┏━━

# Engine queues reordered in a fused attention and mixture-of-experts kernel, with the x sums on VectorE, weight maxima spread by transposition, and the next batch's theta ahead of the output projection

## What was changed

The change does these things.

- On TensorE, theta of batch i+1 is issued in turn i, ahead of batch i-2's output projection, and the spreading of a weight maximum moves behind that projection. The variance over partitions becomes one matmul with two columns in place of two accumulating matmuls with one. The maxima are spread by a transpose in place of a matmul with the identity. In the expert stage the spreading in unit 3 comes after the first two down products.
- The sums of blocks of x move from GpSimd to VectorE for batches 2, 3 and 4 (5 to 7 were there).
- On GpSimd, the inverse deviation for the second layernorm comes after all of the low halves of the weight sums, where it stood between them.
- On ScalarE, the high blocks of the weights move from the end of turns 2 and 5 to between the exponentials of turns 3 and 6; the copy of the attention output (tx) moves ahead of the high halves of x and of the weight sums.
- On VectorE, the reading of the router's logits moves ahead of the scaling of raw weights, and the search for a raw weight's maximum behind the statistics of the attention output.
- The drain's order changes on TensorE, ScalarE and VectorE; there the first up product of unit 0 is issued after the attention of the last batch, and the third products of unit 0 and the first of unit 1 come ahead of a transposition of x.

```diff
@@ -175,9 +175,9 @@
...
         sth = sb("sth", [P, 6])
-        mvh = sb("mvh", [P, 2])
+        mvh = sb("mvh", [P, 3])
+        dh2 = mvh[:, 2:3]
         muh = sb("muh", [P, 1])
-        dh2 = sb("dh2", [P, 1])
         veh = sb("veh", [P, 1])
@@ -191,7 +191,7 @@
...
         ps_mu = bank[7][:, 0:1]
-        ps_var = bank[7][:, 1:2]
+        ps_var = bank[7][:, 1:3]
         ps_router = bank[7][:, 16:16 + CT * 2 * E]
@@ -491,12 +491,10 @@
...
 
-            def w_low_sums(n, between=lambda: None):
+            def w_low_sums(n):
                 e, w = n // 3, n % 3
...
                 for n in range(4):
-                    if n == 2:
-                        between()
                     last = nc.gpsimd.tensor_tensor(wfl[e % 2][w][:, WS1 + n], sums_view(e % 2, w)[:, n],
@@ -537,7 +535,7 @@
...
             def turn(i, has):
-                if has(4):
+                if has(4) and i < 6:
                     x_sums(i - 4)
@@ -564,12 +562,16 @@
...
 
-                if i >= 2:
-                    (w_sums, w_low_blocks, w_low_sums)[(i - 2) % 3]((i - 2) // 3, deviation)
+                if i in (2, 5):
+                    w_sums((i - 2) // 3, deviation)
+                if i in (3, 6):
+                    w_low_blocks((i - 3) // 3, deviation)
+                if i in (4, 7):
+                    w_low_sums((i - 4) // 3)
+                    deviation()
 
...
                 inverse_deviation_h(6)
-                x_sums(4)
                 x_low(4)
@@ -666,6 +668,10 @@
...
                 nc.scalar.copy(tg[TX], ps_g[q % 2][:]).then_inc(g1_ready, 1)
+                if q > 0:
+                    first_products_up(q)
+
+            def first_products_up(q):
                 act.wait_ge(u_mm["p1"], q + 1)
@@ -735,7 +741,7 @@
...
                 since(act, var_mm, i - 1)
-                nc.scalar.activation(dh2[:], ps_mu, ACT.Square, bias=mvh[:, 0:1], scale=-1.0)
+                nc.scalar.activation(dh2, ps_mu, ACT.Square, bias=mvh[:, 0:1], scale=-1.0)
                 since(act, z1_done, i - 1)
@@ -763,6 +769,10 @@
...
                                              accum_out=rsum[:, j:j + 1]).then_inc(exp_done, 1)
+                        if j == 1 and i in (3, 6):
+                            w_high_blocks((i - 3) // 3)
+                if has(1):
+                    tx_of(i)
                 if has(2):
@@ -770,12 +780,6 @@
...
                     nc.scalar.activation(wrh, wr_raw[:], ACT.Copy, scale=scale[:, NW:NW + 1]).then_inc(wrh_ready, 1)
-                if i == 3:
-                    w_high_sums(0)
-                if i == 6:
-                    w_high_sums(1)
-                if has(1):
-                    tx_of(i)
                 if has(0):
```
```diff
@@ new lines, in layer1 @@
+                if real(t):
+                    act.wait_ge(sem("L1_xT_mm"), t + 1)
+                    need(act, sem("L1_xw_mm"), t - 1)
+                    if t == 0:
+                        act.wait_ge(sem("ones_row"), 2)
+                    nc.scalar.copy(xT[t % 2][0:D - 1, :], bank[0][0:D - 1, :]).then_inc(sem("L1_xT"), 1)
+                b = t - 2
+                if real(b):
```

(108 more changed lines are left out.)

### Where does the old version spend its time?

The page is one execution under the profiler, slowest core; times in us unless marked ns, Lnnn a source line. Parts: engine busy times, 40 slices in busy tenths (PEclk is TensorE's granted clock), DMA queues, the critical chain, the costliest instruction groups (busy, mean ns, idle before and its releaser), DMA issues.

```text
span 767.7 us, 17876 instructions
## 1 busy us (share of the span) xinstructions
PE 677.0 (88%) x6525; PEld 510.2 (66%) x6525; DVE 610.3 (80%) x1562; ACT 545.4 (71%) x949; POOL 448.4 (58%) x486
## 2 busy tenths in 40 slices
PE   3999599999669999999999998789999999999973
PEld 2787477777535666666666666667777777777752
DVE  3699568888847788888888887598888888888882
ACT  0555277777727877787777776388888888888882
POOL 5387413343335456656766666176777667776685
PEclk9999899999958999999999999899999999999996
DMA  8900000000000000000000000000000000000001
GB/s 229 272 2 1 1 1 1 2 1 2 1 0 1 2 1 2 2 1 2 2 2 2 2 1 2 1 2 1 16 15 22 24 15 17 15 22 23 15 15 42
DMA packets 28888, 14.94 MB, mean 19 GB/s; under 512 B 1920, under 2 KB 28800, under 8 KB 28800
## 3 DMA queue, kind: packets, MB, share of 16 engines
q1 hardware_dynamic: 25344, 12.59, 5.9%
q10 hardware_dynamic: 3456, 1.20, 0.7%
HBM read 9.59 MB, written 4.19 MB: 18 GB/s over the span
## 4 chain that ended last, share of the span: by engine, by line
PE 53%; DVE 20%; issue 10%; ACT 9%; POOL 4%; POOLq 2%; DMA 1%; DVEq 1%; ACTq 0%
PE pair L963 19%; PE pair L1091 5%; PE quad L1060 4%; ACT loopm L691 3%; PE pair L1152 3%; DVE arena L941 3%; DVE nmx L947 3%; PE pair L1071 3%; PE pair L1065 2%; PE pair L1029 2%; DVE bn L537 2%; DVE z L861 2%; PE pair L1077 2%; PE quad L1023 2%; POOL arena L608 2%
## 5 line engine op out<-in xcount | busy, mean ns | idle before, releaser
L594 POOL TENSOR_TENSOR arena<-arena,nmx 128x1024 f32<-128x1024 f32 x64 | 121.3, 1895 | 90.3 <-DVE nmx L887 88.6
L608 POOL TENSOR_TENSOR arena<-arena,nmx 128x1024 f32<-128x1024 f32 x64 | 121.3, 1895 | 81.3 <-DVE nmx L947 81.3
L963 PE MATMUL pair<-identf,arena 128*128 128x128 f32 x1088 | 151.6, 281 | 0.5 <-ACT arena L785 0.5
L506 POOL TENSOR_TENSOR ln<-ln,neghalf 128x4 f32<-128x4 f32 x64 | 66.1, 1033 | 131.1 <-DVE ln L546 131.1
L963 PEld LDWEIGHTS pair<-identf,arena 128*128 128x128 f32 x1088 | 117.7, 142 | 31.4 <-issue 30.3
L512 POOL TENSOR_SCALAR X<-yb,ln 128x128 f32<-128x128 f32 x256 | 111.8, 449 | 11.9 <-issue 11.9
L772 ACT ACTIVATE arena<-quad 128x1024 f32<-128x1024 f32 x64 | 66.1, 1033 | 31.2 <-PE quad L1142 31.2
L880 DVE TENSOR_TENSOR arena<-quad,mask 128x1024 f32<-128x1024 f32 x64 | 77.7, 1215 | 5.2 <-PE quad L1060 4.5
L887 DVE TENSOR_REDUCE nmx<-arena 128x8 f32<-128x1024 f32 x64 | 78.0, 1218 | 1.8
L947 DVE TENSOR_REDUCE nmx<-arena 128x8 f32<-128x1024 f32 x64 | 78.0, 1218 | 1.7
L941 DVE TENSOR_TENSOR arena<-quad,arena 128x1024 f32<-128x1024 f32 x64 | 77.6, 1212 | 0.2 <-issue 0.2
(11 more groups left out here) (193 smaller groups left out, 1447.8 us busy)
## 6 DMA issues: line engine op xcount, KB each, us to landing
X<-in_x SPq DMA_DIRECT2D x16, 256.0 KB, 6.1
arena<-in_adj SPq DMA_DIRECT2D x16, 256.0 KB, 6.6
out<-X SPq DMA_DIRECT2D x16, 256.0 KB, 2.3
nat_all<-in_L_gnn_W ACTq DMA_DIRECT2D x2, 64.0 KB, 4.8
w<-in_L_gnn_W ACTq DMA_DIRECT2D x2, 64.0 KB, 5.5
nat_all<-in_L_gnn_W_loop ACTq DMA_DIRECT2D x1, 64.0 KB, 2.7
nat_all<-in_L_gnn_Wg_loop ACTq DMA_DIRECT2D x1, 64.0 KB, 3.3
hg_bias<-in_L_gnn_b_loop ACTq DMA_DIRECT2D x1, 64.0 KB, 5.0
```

┗━━

Lines of the listing above that contain the word "POOL" must all be copied.

◆ Expected answer
PE 677.0 (88%) x6525; PEld 510.2 (66%) x6525; DVE 610.3 (80%) x1562; ACT 545.4 (71%) x949; POOL 448.4 (58%) x486
POOL 5387413343335456656766666176777667776685
PE 53%; DVE 20%; issue 10%; ACT 9%; POOL 4%; POOLq 2%; DMA 1%; DVEq 1%; ACTq 0%
PE pair L963 19%; PE pair L1091 5%; PE quad L1060 4%; ACT loopm L691 3%; PE pair L1152 3%; DVE arena L941 3%; DVE nmx L947 3%; PE pair L1071 3%; PE pair L1065 2%; PE pair L1029 2%; DVE bn L537 2%; DVE z L861 2%; PE pair L1077 2%; PE quad L1023 2%; POOL arena L608 2%
L594 POOL TENSOR_TENSOR arena<-arena,nmx 128x1024 f32<-128x1024 f32 x64 | 121.3, 1895 | 90.3 <-DVE nmx L887 88.6
L608 POOL TENSOR_TENSOR arena<-arena,nmx 128x1024 f32<-128x1024 f32 x64 | 121.3, 1895 | 81.3 <-DVE nmx L947 81.3
L506 POOL TENSOR_TENSOR ln<-ln,neghalf 128x4 f32<-128x4 f32 x64 | 66.1, 1033 | 131.1 <-DVE ln L546 131.1
L512 POOL TENSOR_SCALAR X<-yb,ln 128x128 f32<-128x128 f32 x256 | 111.8, 449 | 11.9 <-issue 11.9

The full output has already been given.